Basquiat, "Man From Naples" 1982
But later that same day I felt that I really had to go and see the Sistine Chapel. For this there was a long line. I had to wait for two hours. In front of me in line was a great crowd of Japanese tourists all talking at once, and behind me another group of Germans talking a little louder.
I don't know what I thought about while standing in line. I thought about the second world war. I thought about how everyone is going to see the Sistine Ceiling, and Disney world. When it came time to buy my ticket, I got out of line and went away instead. I didn't see the ceiling, but lately I have been lying about it and telling people I went to see it.
I did, however, go to see both sections of the Quadriennale. One part was at the Palazzo delle Esposizioni, and the other part at the Stazione Termini, which is the train station. I went to the Palazzo building first and once safely inside I turned all my attention to looking at the works of art. At the entrance, I was distracted for a moment by a homeless man who was making up a bed for himself in the porch of the Palazzo. I forced myself to ignore him and went directly into the exhibition without stopping.
I began looking at the paintings one at a time, spending about a minute on each work, going along in a pattern so that I wouldn't miss anything, but I soon began to encounter difficulties because the paintings were not hung on the walls but on strange monstrous portable walls that had been placed in the rooms in a very helter-skelter fashion. In some rooms, as many as six of these huge walls were crowded in at strange angles and there were very few works of art on the actual walls of the Palazzo.
I am a very traditional person and I like to go through a museum one room at a time and one wall at a time, and--like a mouse that runs along a wall and only changes direction when he gets to a corner--go through the space like I am sweeping it up in an orderly way. My intention of looking at everything carefully, therefore collapsed and I found myself looking at the blank walls instead of the art work. But the walls did not disappoint me. On the contrary, I have to state that I found the empty walls to hold my interest much more than the portable walls with their various paintings, but before I attempt to describe the walls I want to say something about the paintings on the portable walls.
You have already seen this kind of painting many times before. There were many large works of brooding textures and colors kind of smeared together over which some cryptic shape had been drawn in black by someone who must have gotten his or her arm broken. Also, in many paintings were unfinished words and phrases which had been smudged out in the style of fake illiteracy so familiar to us from Basquiat. There were many works which were large vague photographs of obscure subject matter, sometimes almost erotic, to which something had been done to to make them into art. Then there were an equal number of paintings in a traditional style in which some aspect of the image is meant to remind you that this is not 1496. There were unabashed attempts to do traditional Renaissance painting and sculpture that failed in all the various ways that paintings and drawings can fail, and finally there was a gondola.

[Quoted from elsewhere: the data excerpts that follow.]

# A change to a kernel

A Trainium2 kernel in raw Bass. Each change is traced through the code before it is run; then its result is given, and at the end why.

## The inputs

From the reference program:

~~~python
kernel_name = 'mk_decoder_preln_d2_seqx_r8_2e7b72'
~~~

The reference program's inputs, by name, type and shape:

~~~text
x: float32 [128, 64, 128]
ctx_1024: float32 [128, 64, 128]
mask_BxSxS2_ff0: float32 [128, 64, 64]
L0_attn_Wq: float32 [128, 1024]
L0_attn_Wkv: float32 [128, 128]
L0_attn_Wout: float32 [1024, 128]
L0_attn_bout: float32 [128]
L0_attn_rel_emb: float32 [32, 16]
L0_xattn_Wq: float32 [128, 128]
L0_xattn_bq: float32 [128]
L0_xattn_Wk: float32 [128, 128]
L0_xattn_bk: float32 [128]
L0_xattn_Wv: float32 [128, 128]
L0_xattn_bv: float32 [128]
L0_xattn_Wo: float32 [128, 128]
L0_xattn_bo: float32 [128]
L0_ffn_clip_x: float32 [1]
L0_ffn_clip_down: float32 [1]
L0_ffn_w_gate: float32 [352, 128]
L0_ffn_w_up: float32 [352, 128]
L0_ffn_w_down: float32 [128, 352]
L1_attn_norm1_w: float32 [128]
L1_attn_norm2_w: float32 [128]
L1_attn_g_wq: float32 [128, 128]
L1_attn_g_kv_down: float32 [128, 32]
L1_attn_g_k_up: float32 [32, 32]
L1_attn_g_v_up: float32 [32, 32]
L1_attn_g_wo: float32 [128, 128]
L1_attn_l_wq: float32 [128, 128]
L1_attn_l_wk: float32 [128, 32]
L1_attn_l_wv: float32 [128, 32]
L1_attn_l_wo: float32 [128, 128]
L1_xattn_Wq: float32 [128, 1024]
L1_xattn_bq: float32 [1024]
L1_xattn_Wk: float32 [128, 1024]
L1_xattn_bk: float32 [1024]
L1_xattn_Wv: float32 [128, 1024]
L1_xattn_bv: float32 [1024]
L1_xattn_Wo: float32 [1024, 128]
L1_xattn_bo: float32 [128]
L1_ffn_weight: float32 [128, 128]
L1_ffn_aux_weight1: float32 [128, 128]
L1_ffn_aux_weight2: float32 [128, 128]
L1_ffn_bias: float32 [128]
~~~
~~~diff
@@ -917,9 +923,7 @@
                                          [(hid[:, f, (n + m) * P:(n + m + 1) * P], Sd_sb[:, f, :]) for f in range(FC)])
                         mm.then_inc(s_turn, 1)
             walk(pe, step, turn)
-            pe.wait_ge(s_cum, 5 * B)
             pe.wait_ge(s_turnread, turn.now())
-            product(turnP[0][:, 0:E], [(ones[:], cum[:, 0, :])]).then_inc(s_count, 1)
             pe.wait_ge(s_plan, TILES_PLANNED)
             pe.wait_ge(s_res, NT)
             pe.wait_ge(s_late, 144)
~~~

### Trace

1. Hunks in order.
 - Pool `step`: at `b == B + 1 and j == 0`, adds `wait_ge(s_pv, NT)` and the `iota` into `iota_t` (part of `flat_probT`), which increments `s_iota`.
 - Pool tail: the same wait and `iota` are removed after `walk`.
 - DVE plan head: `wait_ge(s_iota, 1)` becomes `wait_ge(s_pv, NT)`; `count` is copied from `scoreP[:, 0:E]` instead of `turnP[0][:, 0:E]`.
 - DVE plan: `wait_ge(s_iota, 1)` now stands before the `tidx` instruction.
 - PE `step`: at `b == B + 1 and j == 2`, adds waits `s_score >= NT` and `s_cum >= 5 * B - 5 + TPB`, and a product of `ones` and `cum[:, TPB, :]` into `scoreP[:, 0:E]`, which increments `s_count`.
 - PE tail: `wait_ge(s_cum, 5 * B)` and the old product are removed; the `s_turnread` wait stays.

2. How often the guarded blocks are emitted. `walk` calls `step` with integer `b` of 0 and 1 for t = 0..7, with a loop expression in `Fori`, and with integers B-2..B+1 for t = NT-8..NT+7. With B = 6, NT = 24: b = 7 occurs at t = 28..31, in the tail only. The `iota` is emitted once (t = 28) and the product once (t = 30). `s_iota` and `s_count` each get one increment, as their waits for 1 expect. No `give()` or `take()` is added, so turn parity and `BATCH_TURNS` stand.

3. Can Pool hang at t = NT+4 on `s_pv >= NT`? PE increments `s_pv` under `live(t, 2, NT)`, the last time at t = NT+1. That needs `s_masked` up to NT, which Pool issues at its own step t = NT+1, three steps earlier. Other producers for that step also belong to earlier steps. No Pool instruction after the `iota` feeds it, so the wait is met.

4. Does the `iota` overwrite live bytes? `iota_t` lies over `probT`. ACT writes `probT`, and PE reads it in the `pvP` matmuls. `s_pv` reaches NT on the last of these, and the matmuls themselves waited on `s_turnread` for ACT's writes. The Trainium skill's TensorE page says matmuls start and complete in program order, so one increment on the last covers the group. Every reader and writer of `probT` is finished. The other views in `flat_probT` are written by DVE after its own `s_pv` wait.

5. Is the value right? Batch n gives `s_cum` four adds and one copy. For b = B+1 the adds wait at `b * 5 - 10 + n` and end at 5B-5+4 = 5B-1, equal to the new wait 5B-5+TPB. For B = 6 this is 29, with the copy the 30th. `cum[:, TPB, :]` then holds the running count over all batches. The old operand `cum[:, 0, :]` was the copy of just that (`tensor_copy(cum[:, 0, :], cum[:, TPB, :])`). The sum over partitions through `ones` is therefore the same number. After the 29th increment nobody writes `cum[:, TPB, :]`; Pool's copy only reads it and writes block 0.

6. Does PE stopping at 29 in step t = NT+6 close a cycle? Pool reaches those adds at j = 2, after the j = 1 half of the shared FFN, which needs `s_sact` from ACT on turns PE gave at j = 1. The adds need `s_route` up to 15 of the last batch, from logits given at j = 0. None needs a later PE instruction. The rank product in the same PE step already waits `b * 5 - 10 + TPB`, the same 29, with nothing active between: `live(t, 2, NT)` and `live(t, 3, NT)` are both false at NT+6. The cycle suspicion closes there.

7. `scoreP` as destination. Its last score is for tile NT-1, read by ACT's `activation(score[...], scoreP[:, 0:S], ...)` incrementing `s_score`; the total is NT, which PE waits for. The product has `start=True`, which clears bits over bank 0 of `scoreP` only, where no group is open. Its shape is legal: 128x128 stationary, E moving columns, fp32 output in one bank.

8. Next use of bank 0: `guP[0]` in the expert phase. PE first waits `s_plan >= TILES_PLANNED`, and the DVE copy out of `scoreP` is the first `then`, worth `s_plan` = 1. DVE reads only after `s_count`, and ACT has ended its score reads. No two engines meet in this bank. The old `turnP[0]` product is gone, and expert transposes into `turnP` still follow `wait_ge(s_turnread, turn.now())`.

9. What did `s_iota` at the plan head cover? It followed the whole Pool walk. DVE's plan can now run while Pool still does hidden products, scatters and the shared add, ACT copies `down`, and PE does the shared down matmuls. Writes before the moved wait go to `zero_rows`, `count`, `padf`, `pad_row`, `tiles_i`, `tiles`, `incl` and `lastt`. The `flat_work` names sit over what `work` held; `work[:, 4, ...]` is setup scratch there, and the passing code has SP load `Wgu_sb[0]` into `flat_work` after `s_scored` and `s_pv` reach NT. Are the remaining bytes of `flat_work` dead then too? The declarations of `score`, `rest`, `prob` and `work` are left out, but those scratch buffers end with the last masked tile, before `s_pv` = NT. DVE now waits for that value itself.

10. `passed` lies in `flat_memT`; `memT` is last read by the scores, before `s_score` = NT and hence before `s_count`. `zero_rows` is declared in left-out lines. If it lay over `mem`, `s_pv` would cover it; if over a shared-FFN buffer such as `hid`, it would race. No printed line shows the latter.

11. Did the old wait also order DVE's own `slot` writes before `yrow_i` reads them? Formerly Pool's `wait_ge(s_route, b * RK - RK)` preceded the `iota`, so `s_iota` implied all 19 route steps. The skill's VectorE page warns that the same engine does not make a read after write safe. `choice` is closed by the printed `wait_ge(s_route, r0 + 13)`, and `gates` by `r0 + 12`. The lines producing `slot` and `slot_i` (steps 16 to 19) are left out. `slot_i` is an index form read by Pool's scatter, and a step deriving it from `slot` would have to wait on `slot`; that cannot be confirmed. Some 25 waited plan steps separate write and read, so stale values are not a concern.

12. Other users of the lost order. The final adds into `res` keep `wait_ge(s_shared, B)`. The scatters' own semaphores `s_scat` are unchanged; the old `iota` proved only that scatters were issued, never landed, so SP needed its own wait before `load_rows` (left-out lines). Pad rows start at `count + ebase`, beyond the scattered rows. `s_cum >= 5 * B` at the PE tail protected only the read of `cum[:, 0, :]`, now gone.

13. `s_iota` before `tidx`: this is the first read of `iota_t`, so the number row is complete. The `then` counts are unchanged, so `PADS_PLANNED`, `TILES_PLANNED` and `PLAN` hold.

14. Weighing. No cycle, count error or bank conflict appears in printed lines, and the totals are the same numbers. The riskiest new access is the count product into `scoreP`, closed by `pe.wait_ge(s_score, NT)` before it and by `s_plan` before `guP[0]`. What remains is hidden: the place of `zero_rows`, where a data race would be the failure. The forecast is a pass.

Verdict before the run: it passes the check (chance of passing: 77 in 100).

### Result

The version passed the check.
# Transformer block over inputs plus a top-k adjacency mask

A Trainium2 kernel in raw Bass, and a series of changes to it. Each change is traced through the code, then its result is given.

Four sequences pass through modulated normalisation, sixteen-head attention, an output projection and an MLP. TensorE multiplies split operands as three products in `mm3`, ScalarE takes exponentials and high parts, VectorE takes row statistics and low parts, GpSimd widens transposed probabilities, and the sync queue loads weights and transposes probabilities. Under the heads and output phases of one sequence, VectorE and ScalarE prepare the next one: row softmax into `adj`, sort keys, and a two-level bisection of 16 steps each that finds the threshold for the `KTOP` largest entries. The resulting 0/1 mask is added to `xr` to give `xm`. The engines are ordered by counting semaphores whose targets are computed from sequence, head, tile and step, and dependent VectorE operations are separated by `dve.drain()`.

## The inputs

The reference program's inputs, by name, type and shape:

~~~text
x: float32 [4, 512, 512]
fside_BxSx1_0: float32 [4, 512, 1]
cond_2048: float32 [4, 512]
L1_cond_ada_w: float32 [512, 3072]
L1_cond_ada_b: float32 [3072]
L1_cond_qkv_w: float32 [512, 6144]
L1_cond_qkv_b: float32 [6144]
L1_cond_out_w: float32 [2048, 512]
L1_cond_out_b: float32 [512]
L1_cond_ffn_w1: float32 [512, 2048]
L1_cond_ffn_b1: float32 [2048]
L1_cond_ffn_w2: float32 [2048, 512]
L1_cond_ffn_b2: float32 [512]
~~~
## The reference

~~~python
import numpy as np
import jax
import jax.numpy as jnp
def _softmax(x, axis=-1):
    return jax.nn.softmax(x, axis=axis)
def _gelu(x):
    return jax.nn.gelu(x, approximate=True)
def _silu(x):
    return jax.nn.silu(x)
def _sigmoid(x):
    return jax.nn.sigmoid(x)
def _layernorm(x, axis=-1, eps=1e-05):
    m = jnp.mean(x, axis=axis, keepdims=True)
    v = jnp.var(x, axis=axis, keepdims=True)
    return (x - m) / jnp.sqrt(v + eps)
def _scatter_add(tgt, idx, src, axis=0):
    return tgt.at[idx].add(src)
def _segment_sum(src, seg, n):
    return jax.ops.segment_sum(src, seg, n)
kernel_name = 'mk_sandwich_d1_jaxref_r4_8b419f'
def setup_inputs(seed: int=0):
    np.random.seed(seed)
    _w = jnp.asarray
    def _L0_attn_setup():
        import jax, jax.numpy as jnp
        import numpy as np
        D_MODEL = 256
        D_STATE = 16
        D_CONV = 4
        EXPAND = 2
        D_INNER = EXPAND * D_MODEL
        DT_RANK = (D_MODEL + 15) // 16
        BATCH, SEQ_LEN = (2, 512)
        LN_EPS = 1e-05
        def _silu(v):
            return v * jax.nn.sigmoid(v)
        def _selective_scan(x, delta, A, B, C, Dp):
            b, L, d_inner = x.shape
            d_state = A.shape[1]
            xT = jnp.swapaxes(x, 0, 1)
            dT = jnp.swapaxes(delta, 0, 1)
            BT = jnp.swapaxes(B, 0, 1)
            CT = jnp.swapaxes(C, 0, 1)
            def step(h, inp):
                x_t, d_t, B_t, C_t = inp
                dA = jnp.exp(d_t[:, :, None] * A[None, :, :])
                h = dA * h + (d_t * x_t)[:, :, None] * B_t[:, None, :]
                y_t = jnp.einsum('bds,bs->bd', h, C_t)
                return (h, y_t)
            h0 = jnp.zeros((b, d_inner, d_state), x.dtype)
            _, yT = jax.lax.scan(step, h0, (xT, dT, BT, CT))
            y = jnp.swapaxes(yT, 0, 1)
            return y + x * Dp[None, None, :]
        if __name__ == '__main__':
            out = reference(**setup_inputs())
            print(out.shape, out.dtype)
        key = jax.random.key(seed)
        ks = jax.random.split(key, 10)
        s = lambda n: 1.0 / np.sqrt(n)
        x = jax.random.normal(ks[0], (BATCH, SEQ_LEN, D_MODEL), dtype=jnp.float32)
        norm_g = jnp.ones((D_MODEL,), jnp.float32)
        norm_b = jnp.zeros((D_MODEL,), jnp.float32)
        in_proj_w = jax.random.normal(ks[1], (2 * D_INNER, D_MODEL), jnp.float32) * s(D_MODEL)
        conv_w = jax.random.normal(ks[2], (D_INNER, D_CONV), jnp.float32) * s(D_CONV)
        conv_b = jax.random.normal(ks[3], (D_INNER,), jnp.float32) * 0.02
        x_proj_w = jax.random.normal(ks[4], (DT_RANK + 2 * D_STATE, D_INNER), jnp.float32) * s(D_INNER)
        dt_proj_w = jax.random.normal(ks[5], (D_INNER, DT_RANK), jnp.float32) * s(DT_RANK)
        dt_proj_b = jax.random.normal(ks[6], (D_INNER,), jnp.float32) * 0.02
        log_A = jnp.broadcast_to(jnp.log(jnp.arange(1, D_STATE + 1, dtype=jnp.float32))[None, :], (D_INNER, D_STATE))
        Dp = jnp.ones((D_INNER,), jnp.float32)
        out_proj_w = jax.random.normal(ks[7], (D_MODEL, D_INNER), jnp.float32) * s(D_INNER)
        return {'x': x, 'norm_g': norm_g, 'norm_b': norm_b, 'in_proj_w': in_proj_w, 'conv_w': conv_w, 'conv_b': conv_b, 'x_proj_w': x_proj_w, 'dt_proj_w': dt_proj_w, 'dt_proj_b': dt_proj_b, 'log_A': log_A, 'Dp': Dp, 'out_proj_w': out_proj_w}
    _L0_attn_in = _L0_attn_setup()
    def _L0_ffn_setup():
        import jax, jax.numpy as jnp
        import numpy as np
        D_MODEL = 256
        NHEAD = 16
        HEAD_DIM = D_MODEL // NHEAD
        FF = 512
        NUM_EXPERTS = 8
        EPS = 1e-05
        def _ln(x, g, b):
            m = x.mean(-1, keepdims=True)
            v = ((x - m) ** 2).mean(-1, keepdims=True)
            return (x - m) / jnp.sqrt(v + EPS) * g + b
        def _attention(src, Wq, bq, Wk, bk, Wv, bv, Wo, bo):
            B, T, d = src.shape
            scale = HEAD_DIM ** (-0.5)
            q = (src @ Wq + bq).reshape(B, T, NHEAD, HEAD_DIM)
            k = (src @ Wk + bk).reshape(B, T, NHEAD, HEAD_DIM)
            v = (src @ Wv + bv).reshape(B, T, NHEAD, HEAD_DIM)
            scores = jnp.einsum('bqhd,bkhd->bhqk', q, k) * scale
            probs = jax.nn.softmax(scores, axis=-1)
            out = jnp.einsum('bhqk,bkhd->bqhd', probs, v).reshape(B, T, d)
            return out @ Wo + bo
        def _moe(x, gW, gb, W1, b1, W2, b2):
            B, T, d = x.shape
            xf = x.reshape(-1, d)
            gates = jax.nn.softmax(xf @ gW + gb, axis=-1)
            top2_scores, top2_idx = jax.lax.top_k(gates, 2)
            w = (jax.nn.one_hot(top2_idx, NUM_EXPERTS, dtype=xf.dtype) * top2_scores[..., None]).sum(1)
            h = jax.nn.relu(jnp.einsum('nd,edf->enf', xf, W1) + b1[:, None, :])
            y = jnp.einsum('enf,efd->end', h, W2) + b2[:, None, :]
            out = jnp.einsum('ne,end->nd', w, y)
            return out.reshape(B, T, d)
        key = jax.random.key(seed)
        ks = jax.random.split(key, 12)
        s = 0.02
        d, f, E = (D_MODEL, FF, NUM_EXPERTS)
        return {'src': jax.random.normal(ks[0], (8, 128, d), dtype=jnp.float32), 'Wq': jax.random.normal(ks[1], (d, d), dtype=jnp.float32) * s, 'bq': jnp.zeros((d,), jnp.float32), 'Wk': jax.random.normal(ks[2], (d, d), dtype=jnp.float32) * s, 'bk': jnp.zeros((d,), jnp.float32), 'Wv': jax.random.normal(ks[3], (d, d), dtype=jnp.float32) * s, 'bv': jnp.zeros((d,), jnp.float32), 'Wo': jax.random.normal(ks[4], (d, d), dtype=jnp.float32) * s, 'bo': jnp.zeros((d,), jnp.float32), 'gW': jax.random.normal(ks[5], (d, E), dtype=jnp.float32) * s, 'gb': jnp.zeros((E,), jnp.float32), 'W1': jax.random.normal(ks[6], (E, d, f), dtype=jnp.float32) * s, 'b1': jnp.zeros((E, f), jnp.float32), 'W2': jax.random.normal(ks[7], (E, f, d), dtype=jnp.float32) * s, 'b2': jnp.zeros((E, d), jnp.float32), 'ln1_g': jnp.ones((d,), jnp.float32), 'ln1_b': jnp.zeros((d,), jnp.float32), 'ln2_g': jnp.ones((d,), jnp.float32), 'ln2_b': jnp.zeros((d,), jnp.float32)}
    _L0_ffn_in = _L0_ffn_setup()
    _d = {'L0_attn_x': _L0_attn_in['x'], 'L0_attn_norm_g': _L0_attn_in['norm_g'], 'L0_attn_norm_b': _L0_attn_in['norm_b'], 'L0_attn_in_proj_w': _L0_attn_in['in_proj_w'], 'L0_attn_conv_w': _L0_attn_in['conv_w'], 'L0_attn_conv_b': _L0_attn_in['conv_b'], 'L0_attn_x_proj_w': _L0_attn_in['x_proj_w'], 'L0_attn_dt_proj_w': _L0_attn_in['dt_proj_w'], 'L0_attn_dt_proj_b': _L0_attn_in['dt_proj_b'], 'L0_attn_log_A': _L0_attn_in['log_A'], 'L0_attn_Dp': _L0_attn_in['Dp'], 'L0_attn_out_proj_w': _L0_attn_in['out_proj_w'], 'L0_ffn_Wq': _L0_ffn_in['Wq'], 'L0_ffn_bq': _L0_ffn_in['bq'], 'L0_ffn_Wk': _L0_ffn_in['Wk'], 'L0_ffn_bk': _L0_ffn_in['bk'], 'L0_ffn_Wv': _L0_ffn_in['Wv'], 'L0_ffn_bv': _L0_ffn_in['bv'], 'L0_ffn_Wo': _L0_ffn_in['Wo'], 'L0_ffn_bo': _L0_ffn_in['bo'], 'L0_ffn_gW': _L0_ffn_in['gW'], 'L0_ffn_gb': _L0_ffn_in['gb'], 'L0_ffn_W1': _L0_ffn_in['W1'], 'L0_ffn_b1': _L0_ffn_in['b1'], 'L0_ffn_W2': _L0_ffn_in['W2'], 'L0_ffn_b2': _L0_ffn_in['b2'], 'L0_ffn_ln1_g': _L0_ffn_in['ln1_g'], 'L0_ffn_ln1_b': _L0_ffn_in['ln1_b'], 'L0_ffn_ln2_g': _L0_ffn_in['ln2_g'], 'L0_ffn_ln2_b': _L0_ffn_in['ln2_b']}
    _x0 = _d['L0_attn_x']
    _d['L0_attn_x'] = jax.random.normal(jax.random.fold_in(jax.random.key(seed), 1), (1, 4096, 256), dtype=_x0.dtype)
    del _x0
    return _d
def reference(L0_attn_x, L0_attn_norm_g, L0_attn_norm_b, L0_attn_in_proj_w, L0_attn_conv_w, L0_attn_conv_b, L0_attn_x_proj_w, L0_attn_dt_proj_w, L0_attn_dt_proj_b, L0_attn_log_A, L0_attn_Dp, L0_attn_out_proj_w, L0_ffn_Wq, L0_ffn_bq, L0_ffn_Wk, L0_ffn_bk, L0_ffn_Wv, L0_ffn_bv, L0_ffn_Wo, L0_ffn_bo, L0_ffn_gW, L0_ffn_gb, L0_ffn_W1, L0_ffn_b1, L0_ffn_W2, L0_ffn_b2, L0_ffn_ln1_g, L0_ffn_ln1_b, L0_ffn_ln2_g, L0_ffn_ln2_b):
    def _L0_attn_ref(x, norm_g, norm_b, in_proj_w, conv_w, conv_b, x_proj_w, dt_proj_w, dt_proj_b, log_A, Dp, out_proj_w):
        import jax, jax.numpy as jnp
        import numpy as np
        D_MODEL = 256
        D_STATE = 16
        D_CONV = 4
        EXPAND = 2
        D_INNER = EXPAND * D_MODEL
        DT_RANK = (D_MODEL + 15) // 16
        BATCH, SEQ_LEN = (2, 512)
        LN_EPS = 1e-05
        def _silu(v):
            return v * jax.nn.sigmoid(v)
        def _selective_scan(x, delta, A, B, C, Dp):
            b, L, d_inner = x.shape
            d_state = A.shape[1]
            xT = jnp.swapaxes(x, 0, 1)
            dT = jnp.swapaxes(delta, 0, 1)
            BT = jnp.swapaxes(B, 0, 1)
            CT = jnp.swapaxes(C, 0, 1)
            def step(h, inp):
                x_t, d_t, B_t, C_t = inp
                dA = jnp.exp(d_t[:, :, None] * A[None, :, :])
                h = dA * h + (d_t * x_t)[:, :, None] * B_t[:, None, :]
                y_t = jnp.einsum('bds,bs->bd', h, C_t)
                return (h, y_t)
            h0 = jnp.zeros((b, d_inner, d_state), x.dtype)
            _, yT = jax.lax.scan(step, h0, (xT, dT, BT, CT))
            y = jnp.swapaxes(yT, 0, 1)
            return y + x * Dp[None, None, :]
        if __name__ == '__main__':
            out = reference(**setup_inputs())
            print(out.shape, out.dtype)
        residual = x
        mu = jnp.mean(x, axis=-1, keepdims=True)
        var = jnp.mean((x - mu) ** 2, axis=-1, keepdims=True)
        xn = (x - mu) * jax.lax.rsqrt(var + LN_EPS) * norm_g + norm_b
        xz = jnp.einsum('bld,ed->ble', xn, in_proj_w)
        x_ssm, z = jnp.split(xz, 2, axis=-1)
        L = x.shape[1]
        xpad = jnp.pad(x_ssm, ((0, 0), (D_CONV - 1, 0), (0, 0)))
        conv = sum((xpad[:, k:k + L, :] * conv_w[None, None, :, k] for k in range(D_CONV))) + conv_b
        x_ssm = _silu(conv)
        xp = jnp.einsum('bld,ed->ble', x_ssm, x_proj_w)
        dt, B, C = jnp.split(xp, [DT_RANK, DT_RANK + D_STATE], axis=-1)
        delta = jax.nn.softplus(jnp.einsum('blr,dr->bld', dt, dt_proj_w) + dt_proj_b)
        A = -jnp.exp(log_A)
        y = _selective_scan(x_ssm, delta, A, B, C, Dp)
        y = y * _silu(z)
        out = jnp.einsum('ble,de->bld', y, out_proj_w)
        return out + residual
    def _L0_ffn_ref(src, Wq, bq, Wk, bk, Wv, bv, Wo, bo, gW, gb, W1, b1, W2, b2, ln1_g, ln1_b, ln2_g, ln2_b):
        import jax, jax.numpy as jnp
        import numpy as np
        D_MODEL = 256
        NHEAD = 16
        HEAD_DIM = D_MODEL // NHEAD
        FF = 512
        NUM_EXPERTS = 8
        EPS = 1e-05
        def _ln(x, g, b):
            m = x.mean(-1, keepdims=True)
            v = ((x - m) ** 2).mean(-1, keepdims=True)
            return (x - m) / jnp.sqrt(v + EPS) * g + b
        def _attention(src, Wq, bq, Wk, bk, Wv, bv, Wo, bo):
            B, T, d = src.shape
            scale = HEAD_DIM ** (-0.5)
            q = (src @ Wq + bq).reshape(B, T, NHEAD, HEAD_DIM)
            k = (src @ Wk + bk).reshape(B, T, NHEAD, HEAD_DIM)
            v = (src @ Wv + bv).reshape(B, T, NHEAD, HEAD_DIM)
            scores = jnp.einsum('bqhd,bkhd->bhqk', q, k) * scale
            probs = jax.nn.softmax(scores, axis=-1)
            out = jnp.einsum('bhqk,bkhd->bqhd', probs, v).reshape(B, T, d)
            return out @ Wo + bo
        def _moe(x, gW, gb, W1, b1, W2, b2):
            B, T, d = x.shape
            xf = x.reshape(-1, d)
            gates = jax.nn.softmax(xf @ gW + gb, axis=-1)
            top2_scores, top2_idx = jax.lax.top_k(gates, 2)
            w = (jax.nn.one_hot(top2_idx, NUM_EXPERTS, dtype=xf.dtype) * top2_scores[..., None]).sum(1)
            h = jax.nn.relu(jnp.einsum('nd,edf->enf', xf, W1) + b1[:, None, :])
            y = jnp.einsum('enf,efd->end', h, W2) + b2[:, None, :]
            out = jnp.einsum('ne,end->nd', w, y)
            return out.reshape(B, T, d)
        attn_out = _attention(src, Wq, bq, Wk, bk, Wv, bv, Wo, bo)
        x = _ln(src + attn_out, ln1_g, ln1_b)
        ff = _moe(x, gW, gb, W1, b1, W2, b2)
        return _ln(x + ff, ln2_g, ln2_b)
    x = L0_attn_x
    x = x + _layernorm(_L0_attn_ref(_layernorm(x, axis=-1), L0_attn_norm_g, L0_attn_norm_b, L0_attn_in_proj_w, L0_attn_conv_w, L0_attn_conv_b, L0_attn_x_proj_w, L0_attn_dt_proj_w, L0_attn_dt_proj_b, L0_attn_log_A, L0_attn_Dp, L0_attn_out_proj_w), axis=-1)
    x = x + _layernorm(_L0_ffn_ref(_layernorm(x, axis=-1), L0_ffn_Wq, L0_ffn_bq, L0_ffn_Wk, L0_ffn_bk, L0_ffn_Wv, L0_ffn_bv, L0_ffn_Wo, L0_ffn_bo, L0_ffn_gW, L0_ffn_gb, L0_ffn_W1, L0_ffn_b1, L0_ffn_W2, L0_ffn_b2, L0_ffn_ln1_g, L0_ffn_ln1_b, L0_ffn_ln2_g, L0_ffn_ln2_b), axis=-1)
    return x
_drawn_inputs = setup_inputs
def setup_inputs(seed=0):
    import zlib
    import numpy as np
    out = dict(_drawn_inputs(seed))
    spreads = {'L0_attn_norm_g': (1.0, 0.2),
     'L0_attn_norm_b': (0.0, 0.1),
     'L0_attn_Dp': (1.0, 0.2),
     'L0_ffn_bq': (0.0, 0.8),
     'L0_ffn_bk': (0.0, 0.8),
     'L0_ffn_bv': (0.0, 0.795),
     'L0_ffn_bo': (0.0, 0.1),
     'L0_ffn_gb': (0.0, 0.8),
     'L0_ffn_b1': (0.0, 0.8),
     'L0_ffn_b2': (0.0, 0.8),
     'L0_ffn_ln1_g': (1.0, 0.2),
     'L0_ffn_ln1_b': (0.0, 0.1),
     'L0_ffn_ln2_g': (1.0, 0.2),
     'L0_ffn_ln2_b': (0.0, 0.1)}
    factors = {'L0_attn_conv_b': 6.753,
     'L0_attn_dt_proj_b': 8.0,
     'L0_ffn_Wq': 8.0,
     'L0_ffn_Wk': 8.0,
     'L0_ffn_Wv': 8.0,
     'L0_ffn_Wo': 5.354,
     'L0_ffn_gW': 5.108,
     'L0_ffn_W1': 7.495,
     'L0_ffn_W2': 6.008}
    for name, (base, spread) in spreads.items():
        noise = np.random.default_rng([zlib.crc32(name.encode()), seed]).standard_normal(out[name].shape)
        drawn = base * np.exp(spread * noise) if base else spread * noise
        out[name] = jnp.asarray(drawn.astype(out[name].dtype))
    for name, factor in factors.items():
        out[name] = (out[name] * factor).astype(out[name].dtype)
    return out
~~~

The gondola spoke for itself, but the artist found it necessary to add a message to it in blue neon, but I confess that I didn't really look at these things very carefully and am probably not doing justice to them. I stood for a long time looking at the gondola, pretending to look at it because two firemen were also looking at it and were discussing something in Italian. I knew they were firemen because they were dressed up as firemen. I stood looking at the gondola because I was hoping to find out what Italian firemen think about modern art, but I was disappointed. They were discussing mushrooms, either how to find them or how to cook them, I don't know which.